Droit de réponse à Pierre Serna (2017)

mardi 25 juillet 2017.
 
Le site Le Monde.fr a bien voulu publier aujourd’hui (http://www.lemonde.fr/idees/article/2017/07/25/guy-perville-droit-de-reponse-a-pierre-serna_5164792_3232.html) la réponse que j’ai faite à un article de l’historien Pierre Serna qui présentait mon rôle dans les controverses soulevés par la loi Taubira-Ayrault de 2001 en des termes contestables. Je le remercie, et je publie ma réponse sur mon propre site avec une bibliographie des principaux textes que j’ai consacrés à cette question, pour faciliter la recherche des 200.000 abonnés du Monde.fr qui voudront comprendre le fond du problème...

L’article de Pierre Serna, « L’esclavage était bien un crime contre l’humanité », publié sur Le Monde.fr du 15 juillet 2017 et dans Le Monde du 19 juillet 2017 (p. 27), me met en cause dans des termes qui risquent d’être mal compris : après la mobilisation de milliers d’historiens et de professeurs d’histoire contre la loi du 23 février 2005, « l’historien Guy Pervillé mène la riposte, remettant en cause la reconnaissance de l’esclavage comme crime contre l’humanité ». Or c’est doublement inexact.

C’est inexact, parce que je n’ai jamais « mené la riposte » de qui que ce soit. J’ai réagi à titre individuel contre l’oubli de la loi Taubira-Ayrault de mai 2001 dans la pétition des historiens, et pris la défense d’Olivier Pétré-Grenouilleau injustement attaqué pour avoir critiqué cette loi [1]. J’ai ensuite adhéré à l’association Liberté pour l’histoire, et défendu ses positions dans deux controverses contre ma collègue Catherine Coquery-Vidrovitch, membre du Comité de vigilance face aux usages publics de l’histoire dont Pierre Serna fait également partie. Les lecteurs du Monde pourront aisément le vérifier sur mon site internet http://guy.perville.free.fr [2].

C’est également inexact parce que je ne conteste pas l’idée que l’esclavage doit être condamné moralement comme étant un crime contre l’humanité. Mais je conteste le bien fondé de la loi Taubira-Ayrault juridiquement et pénalement, au nom de la non-rétroactivité des lois, alors que tous les coupables de la déportation des esclaves noirs vers les colonies européennes du milieu du XVème siècle au milieu du XIXème sont morts depuis plus d’un siècle et demi.

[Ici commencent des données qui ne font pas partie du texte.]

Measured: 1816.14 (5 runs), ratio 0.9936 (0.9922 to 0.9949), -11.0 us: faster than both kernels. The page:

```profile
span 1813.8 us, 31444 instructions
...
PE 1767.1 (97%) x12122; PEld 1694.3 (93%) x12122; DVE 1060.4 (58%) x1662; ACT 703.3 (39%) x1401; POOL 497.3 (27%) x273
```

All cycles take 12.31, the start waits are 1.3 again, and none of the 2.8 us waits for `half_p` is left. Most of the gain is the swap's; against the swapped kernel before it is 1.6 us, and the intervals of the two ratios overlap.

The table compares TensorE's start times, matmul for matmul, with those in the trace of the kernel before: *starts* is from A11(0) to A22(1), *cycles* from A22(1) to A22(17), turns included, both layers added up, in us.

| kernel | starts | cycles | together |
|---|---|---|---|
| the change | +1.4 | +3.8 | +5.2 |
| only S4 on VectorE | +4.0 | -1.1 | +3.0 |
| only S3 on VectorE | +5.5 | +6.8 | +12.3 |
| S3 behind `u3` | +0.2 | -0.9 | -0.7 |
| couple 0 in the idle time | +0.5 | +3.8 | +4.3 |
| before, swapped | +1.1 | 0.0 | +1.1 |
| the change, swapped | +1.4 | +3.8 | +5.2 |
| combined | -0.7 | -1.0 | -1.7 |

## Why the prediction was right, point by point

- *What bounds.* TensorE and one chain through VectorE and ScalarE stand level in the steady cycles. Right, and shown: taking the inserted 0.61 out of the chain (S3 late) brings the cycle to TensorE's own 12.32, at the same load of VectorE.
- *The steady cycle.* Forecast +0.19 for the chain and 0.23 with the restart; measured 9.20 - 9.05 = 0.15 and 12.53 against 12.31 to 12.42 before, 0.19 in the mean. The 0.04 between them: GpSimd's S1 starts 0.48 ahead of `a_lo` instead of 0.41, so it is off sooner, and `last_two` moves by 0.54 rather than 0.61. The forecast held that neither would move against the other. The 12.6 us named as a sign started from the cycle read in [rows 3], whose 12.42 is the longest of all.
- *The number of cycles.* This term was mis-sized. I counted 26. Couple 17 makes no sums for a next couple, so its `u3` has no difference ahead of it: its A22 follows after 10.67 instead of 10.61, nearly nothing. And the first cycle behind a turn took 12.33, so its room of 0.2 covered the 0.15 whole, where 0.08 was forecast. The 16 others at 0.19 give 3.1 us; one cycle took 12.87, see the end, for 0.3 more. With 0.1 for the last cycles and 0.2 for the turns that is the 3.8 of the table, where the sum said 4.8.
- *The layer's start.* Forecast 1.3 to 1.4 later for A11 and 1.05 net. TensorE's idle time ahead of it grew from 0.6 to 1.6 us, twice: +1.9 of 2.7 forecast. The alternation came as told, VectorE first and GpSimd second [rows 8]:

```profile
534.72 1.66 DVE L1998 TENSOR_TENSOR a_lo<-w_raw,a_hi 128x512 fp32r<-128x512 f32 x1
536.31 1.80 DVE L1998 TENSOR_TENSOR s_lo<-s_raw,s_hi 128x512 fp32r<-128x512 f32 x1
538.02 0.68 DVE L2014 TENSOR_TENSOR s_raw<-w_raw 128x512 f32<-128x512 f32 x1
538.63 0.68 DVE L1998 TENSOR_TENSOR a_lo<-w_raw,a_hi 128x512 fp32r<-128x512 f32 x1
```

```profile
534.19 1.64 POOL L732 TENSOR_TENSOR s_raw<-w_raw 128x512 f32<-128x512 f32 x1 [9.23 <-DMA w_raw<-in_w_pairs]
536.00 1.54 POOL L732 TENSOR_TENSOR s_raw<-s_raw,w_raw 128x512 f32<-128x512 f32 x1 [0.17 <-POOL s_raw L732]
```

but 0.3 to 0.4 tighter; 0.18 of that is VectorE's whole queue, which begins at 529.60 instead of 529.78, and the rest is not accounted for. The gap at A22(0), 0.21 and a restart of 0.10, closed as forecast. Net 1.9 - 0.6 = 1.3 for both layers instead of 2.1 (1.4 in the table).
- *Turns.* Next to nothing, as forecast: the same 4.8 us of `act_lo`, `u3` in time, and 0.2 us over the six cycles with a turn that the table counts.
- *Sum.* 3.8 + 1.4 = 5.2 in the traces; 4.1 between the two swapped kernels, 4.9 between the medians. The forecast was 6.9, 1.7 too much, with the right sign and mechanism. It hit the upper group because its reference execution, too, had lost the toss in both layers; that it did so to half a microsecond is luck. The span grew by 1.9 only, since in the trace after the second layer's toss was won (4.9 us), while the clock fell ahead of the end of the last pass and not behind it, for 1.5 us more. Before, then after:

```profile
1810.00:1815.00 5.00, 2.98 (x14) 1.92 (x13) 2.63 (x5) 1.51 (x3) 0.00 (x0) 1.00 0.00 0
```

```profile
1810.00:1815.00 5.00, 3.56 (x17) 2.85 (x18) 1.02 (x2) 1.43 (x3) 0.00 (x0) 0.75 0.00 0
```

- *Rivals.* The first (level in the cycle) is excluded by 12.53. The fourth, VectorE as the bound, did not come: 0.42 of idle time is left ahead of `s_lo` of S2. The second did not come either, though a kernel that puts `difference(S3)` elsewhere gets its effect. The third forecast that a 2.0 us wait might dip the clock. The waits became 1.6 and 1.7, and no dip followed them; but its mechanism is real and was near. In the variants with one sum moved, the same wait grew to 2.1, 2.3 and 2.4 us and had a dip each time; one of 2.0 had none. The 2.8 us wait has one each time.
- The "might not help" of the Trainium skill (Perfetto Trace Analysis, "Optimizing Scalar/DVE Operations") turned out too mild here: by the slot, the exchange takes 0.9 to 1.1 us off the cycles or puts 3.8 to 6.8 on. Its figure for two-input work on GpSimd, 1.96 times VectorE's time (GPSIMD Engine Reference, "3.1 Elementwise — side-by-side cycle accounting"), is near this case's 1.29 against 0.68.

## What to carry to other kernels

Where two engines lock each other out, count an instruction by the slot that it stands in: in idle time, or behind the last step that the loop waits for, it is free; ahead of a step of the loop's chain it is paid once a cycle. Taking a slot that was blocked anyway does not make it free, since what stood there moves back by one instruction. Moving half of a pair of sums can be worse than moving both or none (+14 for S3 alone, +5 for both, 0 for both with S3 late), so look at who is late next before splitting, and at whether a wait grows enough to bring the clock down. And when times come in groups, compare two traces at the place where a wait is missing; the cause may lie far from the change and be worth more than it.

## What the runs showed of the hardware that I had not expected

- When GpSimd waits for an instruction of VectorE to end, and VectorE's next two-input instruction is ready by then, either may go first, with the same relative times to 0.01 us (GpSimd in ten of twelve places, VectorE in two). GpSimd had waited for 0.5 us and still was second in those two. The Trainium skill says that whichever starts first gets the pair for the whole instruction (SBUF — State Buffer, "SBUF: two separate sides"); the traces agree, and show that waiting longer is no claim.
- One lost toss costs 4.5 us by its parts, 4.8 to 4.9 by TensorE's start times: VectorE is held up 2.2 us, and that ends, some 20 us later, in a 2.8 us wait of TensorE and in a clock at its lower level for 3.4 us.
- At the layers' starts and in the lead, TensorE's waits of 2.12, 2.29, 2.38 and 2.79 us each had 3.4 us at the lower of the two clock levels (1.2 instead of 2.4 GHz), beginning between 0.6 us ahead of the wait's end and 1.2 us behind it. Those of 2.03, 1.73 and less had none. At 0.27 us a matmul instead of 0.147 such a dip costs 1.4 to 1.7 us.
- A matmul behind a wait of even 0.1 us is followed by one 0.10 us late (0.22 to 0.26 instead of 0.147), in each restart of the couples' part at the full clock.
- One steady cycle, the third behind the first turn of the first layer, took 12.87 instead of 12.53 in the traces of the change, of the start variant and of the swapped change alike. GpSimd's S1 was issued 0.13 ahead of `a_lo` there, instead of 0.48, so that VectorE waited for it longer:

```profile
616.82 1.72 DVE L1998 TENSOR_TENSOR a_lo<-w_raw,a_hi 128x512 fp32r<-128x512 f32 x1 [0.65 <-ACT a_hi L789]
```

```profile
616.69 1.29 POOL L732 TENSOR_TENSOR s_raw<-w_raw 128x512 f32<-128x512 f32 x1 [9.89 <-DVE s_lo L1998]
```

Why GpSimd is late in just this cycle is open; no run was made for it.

J’admets bien volontiers que la notion de « crime contre l’humanité » a été utilisée par les auteurs des deux lois françaises d’abolition de l’esclavage, en 1794 et en 1848. J’admets aussi que Napoléon Bonaparte aurait bien mérité d’être jugé en 1815 pour sa honteuse abrogation de la loi d’abolition de 1794, qui imposa en 1802 le rétablissement du régime esclavagiste dans toutes les colonies françaises (sauf à Saint-Domingue, où les anciens esclaves furent victorieux), et que les derniers négriers clandestins auraient bien mérité d’être envoyés au bagne de Cayenne. Mais le fait est que la loi Taubira-Ayrault du 21 mai 2001, qui définit officiellement cette déportation comme un « crime contre l’humanité », est venue deux siècles trop tard.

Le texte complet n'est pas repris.